Down on the concrete floor, he pressed his feet against the wall and started on sit-ups, rapid and regular, enjoying the rush of blood and adrenalin that kicked in with the exercise. Bartie liked to look after himself. It kept the brain in tune as well as the body. And his rich clients liked a fit sweat to ride in, so it was a good career move, if sweating could really be considered a career. These little touches generally brought him a better class of client, in any case.

He was past 150 when he heard the door. He carried on until a man said, "Bartie Davits. You're wanted for interview."

"Interview?" he asked, pausing, twisting to see the uniformed man framed by the doorway. "Like for a job?"

The policeman just looked at him, waited for him to stand, stepped back to let him out into the corridor.

A short time later, Bartie was sitting in another room, elbows on a desk. There was a plain-clothes officer across the table from him, a uniformed man on the door.

"Bartholomew Brooklyn Davits," said the officer, "we have reason to suspect your involvement in the murder of Elector Jack Burnham in Jakarta on the twenty-third of this month. This interview is being recorded and your responses processed for veracity by smart systems from two independent vendors. Anything you do or say may be used as evidence in a court of law, and may also be used for commercial purposes. Do you understand?"

Bartie stared at the man. "I understand your words," he said slowly, "but fuck no, I don't understand."

The officer had a feed going into his ear. He received some kind of input, nodded, and his eyes met Bartie's again.

Then Bartie added, "Burnham? Elector Burnham? The virtual worlds guy? Dead?" At a brief nod, he continued, "I... I've been out of it a couple of days. I hadn't heard. I sweat rides, you know? I was sweating, warehoused in a databank somewhere while some rich fuck rode my bones, you know?"

Another pause, while the officer listened to his feed, then: "Elector Burnham was killed by a kid called Joey Bannerman."

"So... I don't understand?"

"Bannerman was gap-yearing round the world, ran out of cash, took to sweating to get by. He was ridden by the killer."

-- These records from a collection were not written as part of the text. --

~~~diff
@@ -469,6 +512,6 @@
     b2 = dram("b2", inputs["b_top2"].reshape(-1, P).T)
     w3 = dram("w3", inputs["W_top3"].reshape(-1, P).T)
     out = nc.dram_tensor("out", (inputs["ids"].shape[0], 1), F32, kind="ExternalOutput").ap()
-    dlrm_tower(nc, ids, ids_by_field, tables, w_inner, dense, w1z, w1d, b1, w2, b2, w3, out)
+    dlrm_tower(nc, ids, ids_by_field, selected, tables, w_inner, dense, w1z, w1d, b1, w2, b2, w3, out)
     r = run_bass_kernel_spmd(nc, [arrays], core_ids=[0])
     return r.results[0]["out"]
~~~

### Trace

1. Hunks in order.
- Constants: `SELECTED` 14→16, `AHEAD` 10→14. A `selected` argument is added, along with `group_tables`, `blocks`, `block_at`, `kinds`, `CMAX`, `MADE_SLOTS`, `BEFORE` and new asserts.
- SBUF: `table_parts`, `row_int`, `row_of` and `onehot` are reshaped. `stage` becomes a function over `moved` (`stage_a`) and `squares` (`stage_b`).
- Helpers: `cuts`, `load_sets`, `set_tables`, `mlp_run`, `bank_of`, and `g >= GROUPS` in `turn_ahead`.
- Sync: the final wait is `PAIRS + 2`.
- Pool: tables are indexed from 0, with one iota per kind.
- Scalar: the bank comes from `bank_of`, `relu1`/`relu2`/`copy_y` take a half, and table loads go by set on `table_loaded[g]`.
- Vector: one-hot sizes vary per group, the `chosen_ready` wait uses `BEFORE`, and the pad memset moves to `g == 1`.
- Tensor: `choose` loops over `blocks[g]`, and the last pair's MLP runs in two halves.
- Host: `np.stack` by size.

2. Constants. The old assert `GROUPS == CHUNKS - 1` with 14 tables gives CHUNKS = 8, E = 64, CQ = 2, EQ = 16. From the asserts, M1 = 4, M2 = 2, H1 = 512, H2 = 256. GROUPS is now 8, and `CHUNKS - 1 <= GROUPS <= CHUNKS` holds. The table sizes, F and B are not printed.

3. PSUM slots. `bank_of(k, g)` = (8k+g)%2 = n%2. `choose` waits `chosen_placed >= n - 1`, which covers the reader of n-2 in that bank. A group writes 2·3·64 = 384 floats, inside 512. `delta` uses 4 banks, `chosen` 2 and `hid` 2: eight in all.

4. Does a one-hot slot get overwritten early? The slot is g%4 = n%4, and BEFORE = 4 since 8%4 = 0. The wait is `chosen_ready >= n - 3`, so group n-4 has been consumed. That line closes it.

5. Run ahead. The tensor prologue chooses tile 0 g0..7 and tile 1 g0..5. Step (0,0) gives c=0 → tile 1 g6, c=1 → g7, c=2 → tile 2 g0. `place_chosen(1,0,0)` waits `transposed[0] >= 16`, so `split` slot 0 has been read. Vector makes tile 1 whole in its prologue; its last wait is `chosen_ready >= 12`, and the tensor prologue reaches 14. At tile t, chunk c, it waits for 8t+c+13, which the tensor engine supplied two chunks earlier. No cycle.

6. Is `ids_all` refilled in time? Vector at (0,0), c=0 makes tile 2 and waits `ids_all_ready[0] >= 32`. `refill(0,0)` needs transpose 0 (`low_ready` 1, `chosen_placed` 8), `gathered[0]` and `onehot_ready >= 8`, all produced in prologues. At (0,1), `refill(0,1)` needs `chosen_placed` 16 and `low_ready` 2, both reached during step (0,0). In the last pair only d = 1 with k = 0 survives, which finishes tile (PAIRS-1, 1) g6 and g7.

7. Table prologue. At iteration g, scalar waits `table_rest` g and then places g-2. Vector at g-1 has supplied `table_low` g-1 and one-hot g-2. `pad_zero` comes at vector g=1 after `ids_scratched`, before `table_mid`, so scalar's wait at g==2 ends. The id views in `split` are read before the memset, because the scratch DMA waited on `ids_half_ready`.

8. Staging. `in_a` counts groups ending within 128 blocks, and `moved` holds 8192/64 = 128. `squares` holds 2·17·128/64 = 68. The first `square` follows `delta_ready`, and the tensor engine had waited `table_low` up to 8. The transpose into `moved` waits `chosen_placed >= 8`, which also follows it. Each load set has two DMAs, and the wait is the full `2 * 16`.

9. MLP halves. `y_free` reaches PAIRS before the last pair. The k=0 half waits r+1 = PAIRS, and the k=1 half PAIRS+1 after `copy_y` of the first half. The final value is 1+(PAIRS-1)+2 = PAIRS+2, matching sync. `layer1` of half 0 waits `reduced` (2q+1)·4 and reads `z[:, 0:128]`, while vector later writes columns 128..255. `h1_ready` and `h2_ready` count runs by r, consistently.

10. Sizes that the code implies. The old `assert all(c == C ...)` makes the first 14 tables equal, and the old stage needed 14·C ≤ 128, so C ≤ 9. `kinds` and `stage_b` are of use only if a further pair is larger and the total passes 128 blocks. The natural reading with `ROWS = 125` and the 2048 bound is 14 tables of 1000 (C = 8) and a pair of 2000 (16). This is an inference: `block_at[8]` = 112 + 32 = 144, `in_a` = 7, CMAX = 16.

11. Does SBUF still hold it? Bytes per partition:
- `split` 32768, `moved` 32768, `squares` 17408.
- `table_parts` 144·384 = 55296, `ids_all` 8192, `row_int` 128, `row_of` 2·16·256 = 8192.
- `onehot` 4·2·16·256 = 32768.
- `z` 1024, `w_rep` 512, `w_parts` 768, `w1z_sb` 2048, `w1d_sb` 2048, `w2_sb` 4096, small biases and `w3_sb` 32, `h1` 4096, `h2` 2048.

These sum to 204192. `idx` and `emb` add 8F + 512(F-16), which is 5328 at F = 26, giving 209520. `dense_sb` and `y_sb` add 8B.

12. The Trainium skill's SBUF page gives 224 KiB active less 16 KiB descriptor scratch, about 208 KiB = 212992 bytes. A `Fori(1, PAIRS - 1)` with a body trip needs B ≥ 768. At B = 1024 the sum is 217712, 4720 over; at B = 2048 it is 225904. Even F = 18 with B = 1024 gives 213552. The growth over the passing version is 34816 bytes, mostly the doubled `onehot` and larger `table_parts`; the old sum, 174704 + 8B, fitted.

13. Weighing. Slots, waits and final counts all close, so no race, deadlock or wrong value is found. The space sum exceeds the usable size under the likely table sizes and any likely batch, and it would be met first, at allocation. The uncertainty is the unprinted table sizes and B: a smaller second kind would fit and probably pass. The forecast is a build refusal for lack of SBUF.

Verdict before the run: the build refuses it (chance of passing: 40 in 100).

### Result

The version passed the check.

Bartie got it, then, he thought. "Not me, man... I didn't do nothing. I was warehoused, playing TrueSim strategy games in perfect isolation. Check out the records: I was pumped into a databank and kept clean and cut off from the world. They have to do it like that. Data integrity and all that: have to put back what they take out!" He laughed awkwardly.

"We don't think it was you, as such," says the officer.

Bartie relaxed, hadn't realised how much tension he'd been holding in. Then he registered the "as such" and he saw from the officer's expression that there was more, a layer yet to unpick. "And?"

"We've pattern-matched traits identified from the datafeed that injected the killer into Bannerman's skull. The killer was an amalgam, a construct. Whoever was behind the assassination took a few traits from here, a few from there, and built the killer suited for the job."

Bartie waited. There was more.

"It's a known technique. Developed by the Yakuza but it's been seen in a number of cases now. The way they do it is they have to have a solid foundation, a template, someone who could easily be a killer in the right circumstances, with the right traits added, remixed, recompiled. We've identified the template, Davits. We've tracked down that individual. It's you."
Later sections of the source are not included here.